Bajaj Goonmeet, Nguyen Vinh, Wijesiriwardene Thilini, Yip Hong Yung, Javangula Vishesh, Parthasarathy Srinivasan, Sheth Amit, Bodenreider Olivier
The Ohio State University.
National Library of Medicine.
Proc Conf Assoc Comput Linguist Meet. 2022 May;2022:82-87. doi: 10.18653/v1/2022.insights-1.11.
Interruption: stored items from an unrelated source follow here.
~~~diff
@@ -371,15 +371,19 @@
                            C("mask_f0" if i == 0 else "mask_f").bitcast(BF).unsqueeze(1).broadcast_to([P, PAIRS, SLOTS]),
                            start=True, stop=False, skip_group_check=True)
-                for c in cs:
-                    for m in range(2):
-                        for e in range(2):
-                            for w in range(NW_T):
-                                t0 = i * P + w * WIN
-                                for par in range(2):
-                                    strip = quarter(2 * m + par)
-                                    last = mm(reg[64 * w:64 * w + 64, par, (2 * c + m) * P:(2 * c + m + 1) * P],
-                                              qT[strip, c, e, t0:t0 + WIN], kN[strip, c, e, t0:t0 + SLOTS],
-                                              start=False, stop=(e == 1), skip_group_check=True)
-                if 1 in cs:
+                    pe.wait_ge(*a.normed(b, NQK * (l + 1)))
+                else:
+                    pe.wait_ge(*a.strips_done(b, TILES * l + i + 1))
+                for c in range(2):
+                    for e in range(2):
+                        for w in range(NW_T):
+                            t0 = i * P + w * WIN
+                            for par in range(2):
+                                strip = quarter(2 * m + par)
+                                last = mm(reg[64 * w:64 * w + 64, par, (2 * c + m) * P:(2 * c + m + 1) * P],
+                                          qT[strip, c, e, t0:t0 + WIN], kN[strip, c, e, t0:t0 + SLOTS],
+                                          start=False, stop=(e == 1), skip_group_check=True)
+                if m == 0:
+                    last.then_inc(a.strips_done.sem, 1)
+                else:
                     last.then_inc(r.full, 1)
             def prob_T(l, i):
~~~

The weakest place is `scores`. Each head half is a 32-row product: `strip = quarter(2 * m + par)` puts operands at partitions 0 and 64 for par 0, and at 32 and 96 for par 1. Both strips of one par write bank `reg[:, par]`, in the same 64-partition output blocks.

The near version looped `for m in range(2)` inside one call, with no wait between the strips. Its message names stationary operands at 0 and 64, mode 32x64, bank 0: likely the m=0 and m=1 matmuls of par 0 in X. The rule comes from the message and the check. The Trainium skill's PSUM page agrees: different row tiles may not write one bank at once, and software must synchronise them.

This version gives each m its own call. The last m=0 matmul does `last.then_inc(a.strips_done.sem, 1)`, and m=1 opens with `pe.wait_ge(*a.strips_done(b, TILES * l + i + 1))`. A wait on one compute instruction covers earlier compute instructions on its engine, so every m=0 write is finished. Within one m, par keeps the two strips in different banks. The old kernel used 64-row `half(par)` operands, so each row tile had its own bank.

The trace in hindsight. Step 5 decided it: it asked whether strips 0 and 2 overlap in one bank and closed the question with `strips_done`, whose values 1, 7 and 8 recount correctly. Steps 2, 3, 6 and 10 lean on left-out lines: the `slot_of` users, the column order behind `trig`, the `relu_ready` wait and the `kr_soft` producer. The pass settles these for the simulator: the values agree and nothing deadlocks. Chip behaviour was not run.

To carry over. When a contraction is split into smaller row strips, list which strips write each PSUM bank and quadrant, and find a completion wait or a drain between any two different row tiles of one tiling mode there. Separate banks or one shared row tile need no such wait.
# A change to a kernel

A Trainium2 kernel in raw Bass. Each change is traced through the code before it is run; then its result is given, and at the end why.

Recent work uses a Siamese Network, initialized with BioWordVec embeddings (distributed word embeddings), for predicting synonymy among biomedical terms to automate a part of the UMLS (Unified Medical Language System) Metathesaurus construction process. We evaluate the use of contextualized word embeddings extracted from nine different biomedical BERT-based models for synonymy prediction in the UMLS by replacing BioWordVec embeddings with embeddings extracted from each biomedical BERT model using different feature extraction methods. Surprisingly, we find that Siamese Networks initialized with BioWordVec embeddings still outperform the Siamese Networks initialized with embedding extracted from biomedical BERT model.
最近的工作使用了一个以BioWordVec嵌入(分布式词嵌入)初始化的暹罗网络,用于预测生物医学术语之间的同义词,以自动化统一医学语言系统(UMLS)元词库构建过程的一部分。我们通过使用不同特征提取方法从每个生物医学BERT模型中提取的嵌入替换BioWordVec嵌入,评估了从九个不同的基于生物医学BERT的模型中提取的上下文词嵌入在UMLS中进行同义词预测的情况。令人惊讶的是,我们发现以BioWordVec嵌入初始化的暹罗网络仍然优于以从生物医学BERT模型中提取的嵌入初始化的暹罗网络。